The Company has adopted the provisions required by the Start-Up Activities topic of the FASB Accounting Standards Codification whereby all costs incurred with the incorporation and reorganization of the Company were charged to operations as incurred.
The Company files income tax returns in the United States of America and various states, as appropriate and applicable. As a result of the Companys bankruptcy action, the Company is no longer subject to U.S. federal, state and local, as applicable, income tax examinations by regulatory taxing authorities for any period prior to August 1, 2007. The Company does not anticipate any examinations of returns filed for periods ending after August 1, 2007.
The Company uses the asset and liability method of accounting for income taxes. At September 30, 2011 and December 31, 2010, respectively, the deferred tax asset and deferred tax liability accounts, as recorded when material to the financial statements, are entirely the result of temporary differences. Temporary differences generally represent differences in the recognition of assets and liabilities for tax and financial reporting purposes, primarily accumulated depreciation and amortization, allowance for doubtful accounts and vacation accruals, as well as the potential impact of any net operating loss carryforward(s) and their potential utilization.

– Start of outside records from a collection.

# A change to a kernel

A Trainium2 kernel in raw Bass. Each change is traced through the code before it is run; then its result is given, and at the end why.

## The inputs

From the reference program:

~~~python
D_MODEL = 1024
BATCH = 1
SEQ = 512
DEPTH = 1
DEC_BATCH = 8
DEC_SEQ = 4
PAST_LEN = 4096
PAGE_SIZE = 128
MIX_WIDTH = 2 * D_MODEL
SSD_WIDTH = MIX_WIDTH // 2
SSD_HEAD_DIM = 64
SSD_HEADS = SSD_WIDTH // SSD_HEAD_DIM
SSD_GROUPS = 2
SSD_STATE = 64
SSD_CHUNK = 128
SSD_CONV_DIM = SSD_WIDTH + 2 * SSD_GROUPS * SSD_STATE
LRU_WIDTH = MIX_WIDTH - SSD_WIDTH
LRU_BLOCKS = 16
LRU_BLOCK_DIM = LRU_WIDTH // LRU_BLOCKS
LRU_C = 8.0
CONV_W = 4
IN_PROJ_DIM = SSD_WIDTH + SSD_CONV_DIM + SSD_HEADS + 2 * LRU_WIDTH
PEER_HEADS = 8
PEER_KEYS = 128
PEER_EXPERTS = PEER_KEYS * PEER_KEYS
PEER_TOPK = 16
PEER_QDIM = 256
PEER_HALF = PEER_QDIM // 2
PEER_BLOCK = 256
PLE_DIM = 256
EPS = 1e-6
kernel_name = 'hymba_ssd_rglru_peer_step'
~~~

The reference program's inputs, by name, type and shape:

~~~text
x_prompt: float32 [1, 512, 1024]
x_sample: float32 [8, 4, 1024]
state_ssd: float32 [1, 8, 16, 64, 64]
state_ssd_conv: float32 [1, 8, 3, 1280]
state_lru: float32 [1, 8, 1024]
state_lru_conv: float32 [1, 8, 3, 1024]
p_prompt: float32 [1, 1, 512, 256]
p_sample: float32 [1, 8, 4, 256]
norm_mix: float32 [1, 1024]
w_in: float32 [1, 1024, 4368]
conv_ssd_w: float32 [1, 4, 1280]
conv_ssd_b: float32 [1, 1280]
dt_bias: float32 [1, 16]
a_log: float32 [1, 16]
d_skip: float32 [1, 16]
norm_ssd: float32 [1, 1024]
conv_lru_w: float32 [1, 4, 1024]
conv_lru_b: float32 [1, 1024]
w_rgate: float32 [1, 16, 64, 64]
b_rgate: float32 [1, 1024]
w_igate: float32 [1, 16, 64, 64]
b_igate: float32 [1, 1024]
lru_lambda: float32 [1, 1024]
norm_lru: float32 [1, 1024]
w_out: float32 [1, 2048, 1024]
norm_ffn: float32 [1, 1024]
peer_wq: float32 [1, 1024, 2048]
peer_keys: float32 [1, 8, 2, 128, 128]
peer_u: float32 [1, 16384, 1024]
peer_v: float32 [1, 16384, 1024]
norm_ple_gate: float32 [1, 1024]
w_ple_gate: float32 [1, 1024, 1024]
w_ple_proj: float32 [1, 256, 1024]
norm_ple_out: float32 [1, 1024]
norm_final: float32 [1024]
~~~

The Company has adopted the provisions required by the Income Taxes topic of the FASB Accounting Standards Codification. The Codification Topic requires the recognition of potential liabilities as a result of managements acceptance of potentially uncertain positions for income tax treatment on a more-likely-than-not probability of an assessment upon examination by a respective taxing authority. As a result of the implementation of Codifications Income Tax Topic, the Company did not incur any liability for unrecognized tax benefits.
Basic earnings (loss) per share is computed by dividing the net income (loss) available to common stockholders by the weighted-average number of common shares outstanding during the respective period presented in our accompanying financial statements.
Fully diluted earnings (loss) per share is computed similar to basic income (loss) per share except that the denominator is increased to include the number of common stock equivalents (primarily outstanding options and warrants).
Common stock equivalents represent the dilutive effect of the assumed exercise of the outstanding stock options and warrants, using the treasury stock method, at either the beginning of the respective period presented or the date of issuance, whichever is later, and only if the common stock equivalents are considered dilutive based upon the Companys net income (loss) position at the calculation date.
As of September 30, 2011 and 2010, respectively, the Company had no outstanding stock warrants, options or convertible securities which could be considered as dilutive for purposes of the loss per share calculation.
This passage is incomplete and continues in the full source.